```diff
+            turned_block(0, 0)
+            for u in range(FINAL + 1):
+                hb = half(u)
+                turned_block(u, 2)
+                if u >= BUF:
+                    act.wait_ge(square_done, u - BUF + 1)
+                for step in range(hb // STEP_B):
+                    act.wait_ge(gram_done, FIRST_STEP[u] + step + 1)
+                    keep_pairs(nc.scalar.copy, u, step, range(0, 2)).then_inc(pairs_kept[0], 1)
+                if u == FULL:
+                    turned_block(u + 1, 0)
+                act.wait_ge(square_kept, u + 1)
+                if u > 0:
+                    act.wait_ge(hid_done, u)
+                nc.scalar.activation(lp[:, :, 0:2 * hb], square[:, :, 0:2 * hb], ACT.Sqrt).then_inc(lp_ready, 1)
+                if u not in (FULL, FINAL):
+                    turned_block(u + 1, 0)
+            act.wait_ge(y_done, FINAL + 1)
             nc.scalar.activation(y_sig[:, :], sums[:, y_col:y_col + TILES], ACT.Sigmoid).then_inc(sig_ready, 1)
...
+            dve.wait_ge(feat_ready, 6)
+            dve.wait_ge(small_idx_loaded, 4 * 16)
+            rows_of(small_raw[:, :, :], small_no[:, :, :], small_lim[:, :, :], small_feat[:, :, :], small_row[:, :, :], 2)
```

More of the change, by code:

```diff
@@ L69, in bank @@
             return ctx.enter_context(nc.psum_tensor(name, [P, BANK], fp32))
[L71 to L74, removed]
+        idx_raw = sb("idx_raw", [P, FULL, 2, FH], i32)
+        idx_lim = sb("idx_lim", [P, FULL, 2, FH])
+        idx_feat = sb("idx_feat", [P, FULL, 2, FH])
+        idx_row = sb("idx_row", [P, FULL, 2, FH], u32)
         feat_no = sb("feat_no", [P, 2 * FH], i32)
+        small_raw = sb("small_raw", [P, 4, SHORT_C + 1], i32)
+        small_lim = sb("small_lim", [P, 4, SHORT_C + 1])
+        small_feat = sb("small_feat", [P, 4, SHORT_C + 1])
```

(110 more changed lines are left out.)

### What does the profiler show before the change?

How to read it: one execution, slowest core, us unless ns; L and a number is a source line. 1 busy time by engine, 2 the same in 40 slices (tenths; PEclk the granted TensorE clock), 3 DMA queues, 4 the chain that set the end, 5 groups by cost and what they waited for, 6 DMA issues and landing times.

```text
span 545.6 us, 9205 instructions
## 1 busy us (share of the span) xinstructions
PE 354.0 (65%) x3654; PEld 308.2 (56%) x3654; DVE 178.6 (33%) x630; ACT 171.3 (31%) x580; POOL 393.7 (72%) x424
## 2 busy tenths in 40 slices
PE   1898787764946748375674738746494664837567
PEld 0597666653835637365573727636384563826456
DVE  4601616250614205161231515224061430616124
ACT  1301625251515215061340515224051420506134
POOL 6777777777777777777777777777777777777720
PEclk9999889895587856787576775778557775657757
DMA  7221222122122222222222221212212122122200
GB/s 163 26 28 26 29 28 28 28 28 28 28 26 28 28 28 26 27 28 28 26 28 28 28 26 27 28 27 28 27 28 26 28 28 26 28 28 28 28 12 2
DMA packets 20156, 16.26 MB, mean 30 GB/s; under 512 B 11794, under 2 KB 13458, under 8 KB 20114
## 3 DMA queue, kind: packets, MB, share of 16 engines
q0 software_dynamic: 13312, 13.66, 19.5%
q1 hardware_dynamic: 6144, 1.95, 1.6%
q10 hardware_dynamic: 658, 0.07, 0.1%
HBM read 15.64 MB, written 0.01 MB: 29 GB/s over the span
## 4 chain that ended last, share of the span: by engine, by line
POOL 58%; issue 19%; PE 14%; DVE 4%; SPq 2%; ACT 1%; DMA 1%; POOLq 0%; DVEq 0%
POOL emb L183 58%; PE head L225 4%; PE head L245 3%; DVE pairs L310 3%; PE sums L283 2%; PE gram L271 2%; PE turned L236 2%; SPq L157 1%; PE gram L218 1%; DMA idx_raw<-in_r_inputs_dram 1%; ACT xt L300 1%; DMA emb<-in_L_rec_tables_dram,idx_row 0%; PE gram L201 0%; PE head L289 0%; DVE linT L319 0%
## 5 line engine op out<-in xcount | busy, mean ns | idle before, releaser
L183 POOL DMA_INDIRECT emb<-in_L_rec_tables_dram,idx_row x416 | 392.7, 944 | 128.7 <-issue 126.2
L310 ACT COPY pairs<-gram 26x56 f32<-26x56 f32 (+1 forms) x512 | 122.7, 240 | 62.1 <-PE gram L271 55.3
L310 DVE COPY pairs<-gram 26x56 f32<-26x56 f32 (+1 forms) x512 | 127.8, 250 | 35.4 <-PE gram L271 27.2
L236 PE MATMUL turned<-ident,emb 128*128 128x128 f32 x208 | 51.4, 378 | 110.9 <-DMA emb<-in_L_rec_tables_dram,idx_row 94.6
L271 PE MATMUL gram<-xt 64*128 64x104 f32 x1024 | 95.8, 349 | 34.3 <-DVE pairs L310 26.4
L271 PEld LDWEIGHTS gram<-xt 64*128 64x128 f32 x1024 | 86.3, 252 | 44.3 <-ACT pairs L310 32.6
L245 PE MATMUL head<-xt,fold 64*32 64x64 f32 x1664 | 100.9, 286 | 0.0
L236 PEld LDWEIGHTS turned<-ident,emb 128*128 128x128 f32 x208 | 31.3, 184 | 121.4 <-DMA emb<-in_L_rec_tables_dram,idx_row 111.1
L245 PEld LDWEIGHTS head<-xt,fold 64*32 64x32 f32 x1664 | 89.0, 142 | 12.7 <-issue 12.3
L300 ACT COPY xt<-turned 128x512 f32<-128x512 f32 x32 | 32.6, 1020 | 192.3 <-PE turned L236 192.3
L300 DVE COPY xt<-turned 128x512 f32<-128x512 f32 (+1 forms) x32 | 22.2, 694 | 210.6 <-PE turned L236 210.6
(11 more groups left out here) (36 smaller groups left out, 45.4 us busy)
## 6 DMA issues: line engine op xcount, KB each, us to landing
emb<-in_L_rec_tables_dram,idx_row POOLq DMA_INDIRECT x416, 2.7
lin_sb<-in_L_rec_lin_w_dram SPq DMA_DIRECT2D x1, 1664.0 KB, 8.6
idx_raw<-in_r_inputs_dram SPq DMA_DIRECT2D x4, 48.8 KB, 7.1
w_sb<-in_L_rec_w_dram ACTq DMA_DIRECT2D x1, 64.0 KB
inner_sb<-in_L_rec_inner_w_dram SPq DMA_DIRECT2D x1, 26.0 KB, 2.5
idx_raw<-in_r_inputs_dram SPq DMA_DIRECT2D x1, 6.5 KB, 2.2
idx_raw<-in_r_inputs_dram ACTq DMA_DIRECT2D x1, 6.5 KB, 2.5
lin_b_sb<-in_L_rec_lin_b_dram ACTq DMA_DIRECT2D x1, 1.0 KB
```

────────────────────────────────────────

Your objective.
Word for word, write out each of the records shown above.

Your response.
```diff
+            turned_block(0, 0)
+            for u in range(FINAL + 1):
+                hb = half(u)
+                turned_block(u, 2)
+                if u >= BUF:
+                    act.wait_ge(square_done, u - BUF + 1)
+                for step in range(hb // STEP_B):
+                    act.wait_ge(gram_done, FIRST_STEP[u] + step + 1)
+                    keep_pairs(nc.scalar.copy, u, step, range(0, 2)).then_inc(pairs_kept[0], 1)
+                if u == FULL:
+                    turned_block(u + 1, 0)
+                act.wait_ge(square_kept, u + 1)
+                if u > 0:
+                    act.wait_ge(hid_done, u)
+                nc.scalar.activation(lp[:, :, 0:2 * hb], square[:, :, 0:2 * hb], ACT.Sqrt).then_inc(lp_ready, 1)
+                if u not in (FULL, FINAL):
+                    turned_block(u + 1, 0)
+            act.wait_ge(y_done, FINAL + 1)
             nc.scalar.activation(y_sig[:, :], sums[:, y_col:y_col + TILES], ACT.Sigmoid).then_inc(sig_ready, 1)
...
+            dve.wait_ge(feat_ready, 6)
+            dve.wait_ge(small_idx_loaded, 4 * 16)
+            rows_of(small_raw[:, :, :], small_no[:, :, :], small_lim[:, :, :], small_feat[:, :, :], small_row[:, :, :], 2)
```

More of the change, by code:

```diff
@@ L69, in bank @@
             return ctx.enter_context(nc.psum_tensor(name, [P, BANK], fp32))
[L71 to L74, removed]
+        idx_raw = sb("idx_raw", [P, FULL, 2, FH], i32)
+        idx_lim = sb("idx_lim", [P, FULL, 2, FH])
+        idx_feat = sb("idx_feat", [P, FULL, 2, FH])
+        idx_row = sb("idx_row", [P, FULL, 2, FH], u32)
         feat_no = sb("feat_no", [P, 2 * FH], i32)
+        small_raw = sb("small_raw", [P, 4, SHORT_C + 1], i32)
+        small_lim = sb("small_lim", [P, 4, SHORT_C + 1])
+        small_feat = sb("small_feat", [P, 4, SHORT_C + 1])
```

(110 more changed lines are left out.)

### What does the profiler show before the change?

How to read it: one execution, slowest core, us unless ns; L and a number is a source line. 1 busy time by engine, 2 the same in 40 slices (tenths; PEclk the granted TensorE clock), 3 DMA queues, 4 the chain that set the end, 5 groups by cost and what they waited for, 6 DMA issues and landing times.

```text
span 545.6 us, 9205 instructions
## 1 busy us (share of the span) xinstructions
PE 354.0 (65%) x3654; PEld 308.2 (56%) x3654; DVE 178.6 (33%) x630; ACT 171.3 (31%) x580; POOL 393.7 (72%) x424
## 2 busy tenths in 40 slices
PE   1898787764946748375674738746494664837567
PEld 0597666653835637365573727636384563826456
DVE  4601616250614205161231515224061430616124
ACT  1301625251515215061340515224051420506134
POOL 6777777777777777777777777777777777777720
PEclk9999889895587856787576775778557775657757
DMA  7221222122122222222222221212212122122200
GB/s 163 26 28 26 29 28 28 28 28 28 28 26 28 28 28 26 27 28 28 26 28 28 28 26 27 28 27 28 27 28 26 28 28 26 28 28 28 28 12 2
DMA packets 20156, 16.26 MB, mean 30 GB/s; under 512 B 11794, under 2 KB 13458, under 8 KB 20114
## 3 DMA queue, kind: packets, MB, share of 16 engines
q0 software_dynamic: 13312, 13.66, 19.5%
q1 hardware_dynamic: 6144, 1.95, 1.6%
q10 hardware_dynamic: 658, 0.07, 0.1%
HBM read 15.64 MB, written 0.01 MB: 29 GB/s over the span
## 4 chain that ended last, share of the span: by engine, by line
POOL 58%; issue 19%; PE 14%; DVE 4%; SPq 2%; ACT 1%; DMA 1%; POOLq 0%; DVEq 0%
POOL emb L183 58%; PE head L225 4%; PE head L245 3%; DVE pairs L310 3%; PE sums L283 2%; PE gram L271 2%; PE turned L236 2%; SPq L157 1%; PE gram L218 1%; DMA idx_raw<-in_r_inputs_dram 1%; ACT xt L300 1%; DMA emb<-in_L_rec_tables_dram,idx_row 0%; PE gram L201 0%; PE head L289 0%; DVE linT L319 0%
## 5 line engine op out<-in xcount | busy, mean ns | idle before, releaser
L183 POOL DMA_INDIRECT emb<-in_L_rec_tables_dram,idx_row x416 | 392.7, 944 | 128.7 <-issue 126.2
L310 ACT COPY pairs<-gram 26x56 f32<-26x56 f32 (+1 forms) x512 | 122.7, 240 | 62.1 <-PE gram L271 55.3
L310 DVE COPY pairs<-gram 26x56 f32<-26x56 f32 (+1 forms) x512 | 127.8, 250 | 35.4 <-PE gram L271 27.2
L236 PE MATMUL turned<-ident,emb 128*128 128x128 f32 x208 | 51.4, 378 | 110.9 <-DMA emb<-in_L_rec_tables_dram,idx_row 94.6
L271 PE MATMUL gram<-xt 64*128 64x104 f32 x1024 | 95.8, 349 | 34.3 <-DVE pairs L310 26.4
L271 PEld LDWEIGHTS gram<-xt 64*128 64x128 f32 x1024 | 86.3, 252 | 44.3 <-ACT pairs L310 32.6
L245 PE MATMUL head<-xt,fold 64*32 64x64 f32 x1664 | 100.9, 286 | 0.0
L236 PEld LDWEIGHTS turned<-ident,emb 128*128 128x128 f32 x208 | 31.3, 184 | 121.4 <-DMA emb<-in_L_rec_tables_dram,idx_row 111.1
L245 PEld LDWEIGHTS head<-xt,fold 64*32 64x32 f32 x1664 | 89.0, 142 | 12.7 <-issue 12.3
L300 ACT COPY xt<-turned 128x512 f32<-128x512 f32 x32 | 32.6, 1020 | 192.3 <-PE turned L236 192.3
L300 DVE COPY xt<-turned 128x512 f32<-128x512 f32 (+1 forms) x32 | 22.2, 694 | 210.6 <-PE turned L236 210.6
(11 more groups left out here) (36 smaller groups left out, 45.4 us busy)
## 6 DMA issues: line engine op xcount, KB each, us to landing
emb<-in_L_rec_tables_dram,idx_row POOLq DMA_INDIRECT x416, 2.7
lin_sb<-in_L_rec_lin_w_dram SPq DMA_DIRECT2D x1, 1664.0 KB, 8.6
idx_raw<-in_r_inputs_dram SPq DMA_DIRECT2D x4, 48.8 KB, 7.1
w_sb<-in_L_rec_w_dram ACTq DMA_DIRECT2D x1, 64.0 KB
inner_sb<-in_L_rec_inner_w_dram SPq DMA_DIRECT2D x1, 26.0 KB, 2.5
idx_raw<-in_r_inputs_dram SPq DMA_DIRECT2D x1, 6.5 KB, 2.2
idx_raw<-in_r_inputs_dram ACTq DMA_DIRECT2D x1, 6.5 KB, 2.5
lin_b_sb<-in_L_rec_lin_b_dram ACTq DMA_DIRECT2D x1, 1.0 KB
```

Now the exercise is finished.